回忆的暖色调彻底褪尽,取而代之的,是冰冷刺骨的杀机。
天幕之外,那份关于时代悲剧的沉重思考还未散去,天幕之内,最终的血战,已然拉开了序幕。
画面变得前所未有的凝重。
无限城。
这座由血肉与怨念构筑的诡异建筑,正在以一种违背物理法则的方式疯狂翻转、重构。空间在扭曲,房间在颠倒,每一次震动,都意味着无数鬼杀队剑士与恶鬼的殊死搏杀。
血肉磨坊般的惨烈氛围,通过天幕的直播,让万界观众原本就已紧绷的神经,再次崩到了极限。

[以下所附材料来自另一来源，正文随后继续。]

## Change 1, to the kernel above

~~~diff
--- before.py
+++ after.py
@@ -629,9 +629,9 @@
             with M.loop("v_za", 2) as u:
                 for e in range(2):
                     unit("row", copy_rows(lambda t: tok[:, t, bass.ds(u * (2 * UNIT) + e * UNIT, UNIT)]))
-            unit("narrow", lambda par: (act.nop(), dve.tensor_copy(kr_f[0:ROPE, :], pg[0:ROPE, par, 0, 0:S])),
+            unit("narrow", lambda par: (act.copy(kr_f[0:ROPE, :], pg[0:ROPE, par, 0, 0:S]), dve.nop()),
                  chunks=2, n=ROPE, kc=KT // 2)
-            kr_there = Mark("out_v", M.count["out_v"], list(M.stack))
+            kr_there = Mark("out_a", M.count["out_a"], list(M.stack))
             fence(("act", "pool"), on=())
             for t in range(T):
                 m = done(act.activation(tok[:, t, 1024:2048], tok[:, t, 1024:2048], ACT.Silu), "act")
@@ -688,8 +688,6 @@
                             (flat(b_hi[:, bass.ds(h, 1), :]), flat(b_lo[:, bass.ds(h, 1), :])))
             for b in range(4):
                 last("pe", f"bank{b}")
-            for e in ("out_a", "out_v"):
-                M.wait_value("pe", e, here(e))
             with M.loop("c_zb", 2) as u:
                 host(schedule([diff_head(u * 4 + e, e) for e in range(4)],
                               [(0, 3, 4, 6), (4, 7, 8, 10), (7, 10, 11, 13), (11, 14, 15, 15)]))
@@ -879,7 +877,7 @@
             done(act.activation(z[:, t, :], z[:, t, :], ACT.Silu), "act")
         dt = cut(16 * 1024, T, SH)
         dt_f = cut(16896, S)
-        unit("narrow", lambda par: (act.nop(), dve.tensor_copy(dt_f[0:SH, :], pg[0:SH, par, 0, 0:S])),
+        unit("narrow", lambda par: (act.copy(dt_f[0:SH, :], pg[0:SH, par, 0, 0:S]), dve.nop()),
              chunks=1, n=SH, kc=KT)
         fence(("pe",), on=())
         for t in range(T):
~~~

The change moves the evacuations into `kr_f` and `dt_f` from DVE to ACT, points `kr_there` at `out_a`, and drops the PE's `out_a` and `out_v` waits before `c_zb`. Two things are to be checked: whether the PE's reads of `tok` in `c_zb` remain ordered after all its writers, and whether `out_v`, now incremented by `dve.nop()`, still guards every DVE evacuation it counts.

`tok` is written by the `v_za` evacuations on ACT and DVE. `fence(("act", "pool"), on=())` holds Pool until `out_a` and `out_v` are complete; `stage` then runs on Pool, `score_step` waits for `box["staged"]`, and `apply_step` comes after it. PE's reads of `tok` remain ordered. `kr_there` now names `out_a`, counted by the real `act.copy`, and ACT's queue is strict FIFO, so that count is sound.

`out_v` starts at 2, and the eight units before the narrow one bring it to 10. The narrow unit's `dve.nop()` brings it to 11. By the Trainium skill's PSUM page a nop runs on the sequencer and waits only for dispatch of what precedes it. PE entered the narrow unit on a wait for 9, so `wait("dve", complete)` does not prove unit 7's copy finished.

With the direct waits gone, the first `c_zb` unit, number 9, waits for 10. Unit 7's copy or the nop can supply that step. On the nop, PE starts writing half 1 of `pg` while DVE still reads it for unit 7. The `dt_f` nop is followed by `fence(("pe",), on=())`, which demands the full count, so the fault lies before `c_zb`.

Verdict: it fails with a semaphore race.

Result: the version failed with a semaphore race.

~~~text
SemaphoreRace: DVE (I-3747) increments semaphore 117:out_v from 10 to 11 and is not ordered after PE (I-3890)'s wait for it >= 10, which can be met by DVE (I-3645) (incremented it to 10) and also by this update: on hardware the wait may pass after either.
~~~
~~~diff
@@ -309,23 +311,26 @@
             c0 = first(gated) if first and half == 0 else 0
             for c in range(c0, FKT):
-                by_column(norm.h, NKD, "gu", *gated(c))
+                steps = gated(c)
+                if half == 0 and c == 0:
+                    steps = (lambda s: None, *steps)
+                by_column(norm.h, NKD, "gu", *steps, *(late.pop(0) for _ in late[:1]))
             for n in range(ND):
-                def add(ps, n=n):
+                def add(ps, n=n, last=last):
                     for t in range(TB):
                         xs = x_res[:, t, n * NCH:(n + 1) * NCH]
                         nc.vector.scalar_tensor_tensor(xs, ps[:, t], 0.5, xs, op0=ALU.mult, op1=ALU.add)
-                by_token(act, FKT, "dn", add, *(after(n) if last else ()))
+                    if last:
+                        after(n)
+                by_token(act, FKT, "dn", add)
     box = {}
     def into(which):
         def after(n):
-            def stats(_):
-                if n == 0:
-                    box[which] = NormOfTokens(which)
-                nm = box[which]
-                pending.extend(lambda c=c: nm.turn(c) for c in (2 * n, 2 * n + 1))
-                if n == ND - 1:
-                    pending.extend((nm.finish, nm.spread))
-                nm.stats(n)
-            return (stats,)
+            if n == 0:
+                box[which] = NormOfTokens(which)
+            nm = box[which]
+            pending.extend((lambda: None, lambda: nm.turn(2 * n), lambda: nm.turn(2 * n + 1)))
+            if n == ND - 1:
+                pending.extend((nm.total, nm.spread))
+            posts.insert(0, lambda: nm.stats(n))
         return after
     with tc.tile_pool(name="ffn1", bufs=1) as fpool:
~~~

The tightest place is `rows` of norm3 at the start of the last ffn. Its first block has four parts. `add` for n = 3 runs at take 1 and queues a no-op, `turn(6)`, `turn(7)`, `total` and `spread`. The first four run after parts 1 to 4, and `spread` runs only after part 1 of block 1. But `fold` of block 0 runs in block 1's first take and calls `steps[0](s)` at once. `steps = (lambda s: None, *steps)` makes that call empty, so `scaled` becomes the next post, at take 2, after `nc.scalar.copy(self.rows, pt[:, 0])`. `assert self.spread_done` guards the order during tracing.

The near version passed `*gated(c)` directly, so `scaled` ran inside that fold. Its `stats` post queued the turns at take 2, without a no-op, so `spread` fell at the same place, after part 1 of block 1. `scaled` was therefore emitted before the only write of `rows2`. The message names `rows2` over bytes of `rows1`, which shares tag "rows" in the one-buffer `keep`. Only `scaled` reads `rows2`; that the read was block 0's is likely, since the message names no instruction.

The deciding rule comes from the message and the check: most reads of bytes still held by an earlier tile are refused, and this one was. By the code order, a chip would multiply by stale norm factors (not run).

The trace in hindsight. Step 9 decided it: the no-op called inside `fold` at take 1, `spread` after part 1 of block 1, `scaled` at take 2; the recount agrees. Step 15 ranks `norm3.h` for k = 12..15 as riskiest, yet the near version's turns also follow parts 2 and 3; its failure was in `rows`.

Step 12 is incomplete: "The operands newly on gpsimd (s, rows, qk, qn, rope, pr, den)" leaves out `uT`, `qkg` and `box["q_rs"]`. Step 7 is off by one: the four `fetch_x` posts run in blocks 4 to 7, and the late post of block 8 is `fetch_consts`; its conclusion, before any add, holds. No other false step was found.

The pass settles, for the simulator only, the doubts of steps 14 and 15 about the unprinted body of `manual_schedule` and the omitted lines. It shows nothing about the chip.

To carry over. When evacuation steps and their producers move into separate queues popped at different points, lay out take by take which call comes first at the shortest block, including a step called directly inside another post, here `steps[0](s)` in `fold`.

镜头在混乱的战场中穿梭,最终,锁定在了一个身姿纤细的女子身上。
她总是带着一抹温婉的微笑,仿佛世间没有任何事物能动摇她内心的平静。
虫柱,蝴蝶忍。
在之前的画面中,她总是显得那么从容,言谈间充满了对生命的温柔,仿佛连最凶恶的鬼,在她眼中都值得一丝怜悯。
可只有此刻。
当她独自一人,面对那个挂着虚假笑容的怪物时,所有的伪装都在瞬间粉碎。
上弦之二,童磨。
一个拥有着极高神性外表,内里却空无一物,完全没有人类情感的怪物。
他盘腿坐在血色的莲花之上,手中金色的铁扇轻摇,彩虹色的瞳孔里,倒映着蝴蝶忍那张因极致愤怒而略显扭曲的脸。
他笑眯眯地开口,声音悦耳,话语却淬满了剧毒。
“呀,这不是可怜的香奈惠的妹妹吗?你的速度好快啊,但是……太弱了。”
他甚至歪着头,用一种天真无邪的语气,点评着她姐姐临终前的惨状。
“你的姐姐啊,临死前可真狼狈呢,太阳都快出来了,我只好捏碎了她的头骨,真是可惜。”
轰!
实力的鸿沟,在这一刻显露无疑。
蝴蝶忍的速度快到极致,身形化作一道紫色的残影,可她的日轮刀,细长如针,根本无法斩断上弦鬼那坚逾钢铁的脖颈。
她唯一的武器,是毒。
通过细长的刀身,将从紫藤花中提炼的剧毒,注入鬼的体内。
然而,童磨的进化速度,快到令人绝望。
他脸上的笑容甚至没有一丝变化,只是饶有兴致地分析着毒素的成分,然后,身体便自行产生了抗体。
“这种毒……对我没用哦。”
下一瞬,金扇挥出,带起凛冽的寒风。
蝴蝶忍被那股巨力直接扇飞,撞在后方的墙壁上,吐出一口鲜血。
童磨的身影鬼魅般出现在她面前,一把扼住了她纤细的咽喉,将她整个人提到了半空。
“太弱了,太轻了,你真的是柱吗?”
他的手指缓缓收紧。
咔嚓——
那令人牙酸的骨裂声,通过天幕的传递,清晰地回响在万界每一个生灵的耳畔。
蝴蝶忍的肋骨,被他生生捏断。
剧痛让她浑身颤抖,但这个柔弱的女子在临死前,眼中没有恐惧,只有一种令人战栗的疯狂和决绝。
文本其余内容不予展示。